++++ TASK INPUT

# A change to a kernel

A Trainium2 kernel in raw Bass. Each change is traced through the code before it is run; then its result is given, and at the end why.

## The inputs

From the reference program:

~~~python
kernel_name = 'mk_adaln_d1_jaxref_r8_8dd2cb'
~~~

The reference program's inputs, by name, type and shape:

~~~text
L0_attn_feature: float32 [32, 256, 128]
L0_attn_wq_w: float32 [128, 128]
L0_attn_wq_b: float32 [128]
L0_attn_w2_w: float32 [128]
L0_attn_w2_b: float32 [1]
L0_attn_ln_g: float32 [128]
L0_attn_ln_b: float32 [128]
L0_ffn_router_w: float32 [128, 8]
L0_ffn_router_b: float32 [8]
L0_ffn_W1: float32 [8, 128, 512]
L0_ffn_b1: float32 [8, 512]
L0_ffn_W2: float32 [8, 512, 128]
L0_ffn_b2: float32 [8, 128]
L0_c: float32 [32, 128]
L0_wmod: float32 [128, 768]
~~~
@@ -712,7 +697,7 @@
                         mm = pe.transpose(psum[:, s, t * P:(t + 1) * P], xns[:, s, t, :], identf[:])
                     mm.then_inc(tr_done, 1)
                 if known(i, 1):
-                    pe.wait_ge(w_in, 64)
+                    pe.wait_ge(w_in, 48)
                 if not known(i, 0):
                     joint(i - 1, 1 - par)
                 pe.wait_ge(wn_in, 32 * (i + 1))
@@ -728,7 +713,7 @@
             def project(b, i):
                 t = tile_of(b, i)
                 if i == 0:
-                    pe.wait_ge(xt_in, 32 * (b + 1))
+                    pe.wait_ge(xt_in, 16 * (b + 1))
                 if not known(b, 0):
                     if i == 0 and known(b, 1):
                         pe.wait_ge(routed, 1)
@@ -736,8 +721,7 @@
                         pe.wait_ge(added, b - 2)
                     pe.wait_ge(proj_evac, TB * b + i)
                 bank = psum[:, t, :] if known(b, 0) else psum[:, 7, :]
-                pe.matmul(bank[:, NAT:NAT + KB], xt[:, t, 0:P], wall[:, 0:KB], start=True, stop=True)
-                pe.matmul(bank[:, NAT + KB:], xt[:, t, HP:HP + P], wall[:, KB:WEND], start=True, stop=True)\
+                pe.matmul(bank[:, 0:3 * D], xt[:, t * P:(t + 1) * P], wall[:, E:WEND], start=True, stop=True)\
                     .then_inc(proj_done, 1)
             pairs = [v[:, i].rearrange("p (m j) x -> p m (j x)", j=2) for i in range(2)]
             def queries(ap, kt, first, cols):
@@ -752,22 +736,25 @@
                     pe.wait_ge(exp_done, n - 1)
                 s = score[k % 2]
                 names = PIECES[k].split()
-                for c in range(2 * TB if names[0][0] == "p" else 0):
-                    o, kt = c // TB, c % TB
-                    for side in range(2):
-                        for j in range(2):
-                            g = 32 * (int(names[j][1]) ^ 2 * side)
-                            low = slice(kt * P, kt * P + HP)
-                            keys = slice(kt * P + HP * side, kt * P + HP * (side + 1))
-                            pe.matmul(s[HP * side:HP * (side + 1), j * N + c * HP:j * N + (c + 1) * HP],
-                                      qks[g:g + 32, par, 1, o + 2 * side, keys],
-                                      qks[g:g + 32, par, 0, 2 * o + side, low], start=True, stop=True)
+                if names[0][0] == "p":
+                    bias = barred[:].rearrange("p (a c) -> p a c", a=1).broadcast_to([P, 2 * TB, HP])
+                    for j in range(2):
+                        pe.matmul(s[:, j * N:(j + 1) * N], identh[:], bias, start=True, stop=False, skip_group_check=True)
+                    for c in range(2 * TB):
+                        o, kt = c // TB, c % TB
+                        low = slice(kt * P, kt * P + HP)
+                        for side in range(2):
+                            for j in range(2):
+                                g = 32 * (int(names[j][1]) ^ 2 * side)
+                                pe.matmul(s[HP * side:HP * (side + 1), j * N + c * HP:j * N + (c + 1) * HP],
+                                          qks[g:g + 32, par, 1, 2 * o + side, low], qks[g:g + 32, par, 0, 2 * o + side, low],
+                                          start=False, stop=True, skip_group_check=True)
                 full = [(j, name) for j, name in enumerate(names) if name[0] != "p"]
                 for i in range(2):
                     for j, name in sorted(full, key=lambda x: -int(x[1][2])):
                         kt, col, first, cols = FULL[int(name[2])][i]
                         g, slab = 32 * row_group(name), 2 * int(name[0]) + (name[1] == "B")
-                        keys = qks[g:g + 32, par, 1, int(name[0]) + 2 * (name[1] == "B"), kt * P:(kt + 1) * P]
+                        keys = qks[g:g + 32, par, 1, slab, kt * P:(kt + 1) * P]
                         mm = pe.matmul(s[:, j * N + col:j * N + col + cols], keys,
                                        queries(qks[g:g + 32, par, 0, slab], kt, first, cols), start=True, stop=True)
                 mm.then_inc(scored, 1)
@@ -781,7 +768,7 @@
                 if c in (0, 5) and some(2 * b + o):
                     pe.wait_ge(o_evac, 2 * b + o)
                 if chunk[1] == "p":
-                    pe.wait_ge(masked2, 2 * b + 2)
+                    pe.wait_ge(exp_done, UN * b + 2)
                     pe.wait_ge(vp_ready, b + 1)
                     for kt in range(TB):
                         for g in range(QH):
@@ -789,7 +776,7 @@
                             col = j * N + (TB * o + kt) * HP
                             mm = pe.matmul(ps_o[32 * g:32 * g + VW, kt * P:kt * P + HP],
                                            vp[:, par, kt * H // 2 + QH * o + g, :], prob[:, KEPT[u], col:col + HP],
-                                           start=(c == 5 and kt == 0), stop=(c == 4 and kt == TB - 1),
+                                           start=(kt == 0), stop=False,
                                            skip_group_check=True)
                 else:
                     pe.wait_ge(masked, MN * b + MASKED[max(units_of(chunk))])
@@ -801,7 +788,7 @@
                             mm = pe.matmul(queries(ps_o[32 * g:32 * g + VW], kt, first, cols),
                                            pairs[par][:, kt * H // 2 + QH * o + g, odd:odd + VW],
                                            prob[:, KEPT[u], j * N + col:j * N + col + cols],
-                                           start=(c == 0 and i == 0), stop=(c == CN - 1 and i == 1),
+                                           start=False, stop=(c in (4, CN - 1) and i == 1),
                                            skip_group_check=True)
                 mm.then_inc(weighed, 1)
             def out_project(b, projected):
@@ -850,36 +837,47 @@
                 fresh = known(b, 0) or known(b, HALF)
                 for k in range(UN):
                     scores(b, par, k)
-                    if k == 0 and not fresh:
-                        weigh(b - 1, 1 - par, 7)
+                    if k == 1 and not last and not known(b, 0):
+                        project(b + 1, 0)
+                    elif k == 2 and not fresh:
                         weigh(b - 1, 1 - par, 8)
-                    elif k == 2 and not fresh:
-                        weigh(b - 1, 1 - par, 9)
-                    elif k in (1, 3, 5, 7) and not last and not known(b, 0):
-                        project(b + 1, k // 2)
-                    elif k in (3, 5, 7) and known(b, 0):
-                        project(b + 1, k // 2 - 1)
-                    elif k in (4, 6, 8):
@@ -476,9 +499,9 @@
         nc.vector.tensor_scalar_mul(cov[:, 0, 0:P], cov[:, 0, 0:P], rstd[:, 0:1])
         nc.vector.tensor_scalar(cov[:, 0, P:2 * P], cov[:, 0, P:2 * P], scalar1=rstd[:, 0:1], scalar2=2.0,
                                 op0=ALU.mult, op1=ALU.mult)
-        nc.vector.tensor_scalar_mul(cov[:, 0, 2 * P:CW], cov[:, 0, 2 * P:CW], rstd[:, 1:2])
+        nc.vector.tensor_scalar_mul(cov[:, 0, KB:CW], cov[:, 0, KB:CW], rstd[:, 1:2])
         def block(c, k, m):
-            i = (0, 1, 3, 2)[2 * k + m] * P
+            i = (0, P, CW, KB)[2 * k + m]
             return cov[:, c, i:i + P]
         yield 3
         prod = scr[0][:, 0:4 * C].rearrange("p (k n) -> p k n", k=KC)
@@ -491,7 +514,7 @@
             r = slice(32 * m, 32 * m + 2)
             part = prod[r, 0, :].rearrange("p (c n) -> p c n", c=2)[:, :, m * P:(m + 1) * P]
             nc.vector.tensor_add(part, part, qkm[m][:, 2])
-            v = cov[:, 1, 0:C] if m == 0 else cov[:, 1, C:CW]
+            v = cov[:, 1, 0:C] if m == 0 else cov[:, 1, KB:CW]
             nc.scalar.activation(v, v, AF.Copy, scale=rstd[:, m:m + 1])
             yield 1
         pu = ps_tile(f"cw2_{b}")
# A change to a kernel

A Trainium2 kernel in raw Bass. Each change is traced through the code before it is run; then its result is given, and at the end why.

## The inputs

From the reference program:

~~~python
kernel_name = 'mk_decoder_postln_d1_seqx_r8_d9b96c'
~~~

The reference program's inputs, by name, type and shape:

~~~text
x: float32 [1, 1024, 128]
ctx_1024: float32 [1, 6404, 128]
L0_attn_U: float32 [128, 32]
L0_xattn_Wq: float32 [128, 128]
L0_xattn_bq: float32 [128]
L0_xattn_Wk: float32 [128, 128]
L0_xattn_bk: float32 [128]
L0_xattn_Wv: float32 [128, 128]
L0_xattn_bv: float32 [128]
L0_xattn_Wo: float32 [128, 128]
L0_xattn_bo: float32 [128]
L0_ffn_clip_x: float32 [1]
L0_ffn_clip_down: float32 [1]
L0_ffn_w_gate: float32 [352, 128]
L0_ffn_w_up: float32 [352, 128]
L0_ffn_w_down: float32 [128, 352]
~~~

++++++++

● **WORK TO BE COMPLETED**
Work out the number of lines in the records containing the word "bank". Write only that number.

● **ANSWER BOX**
4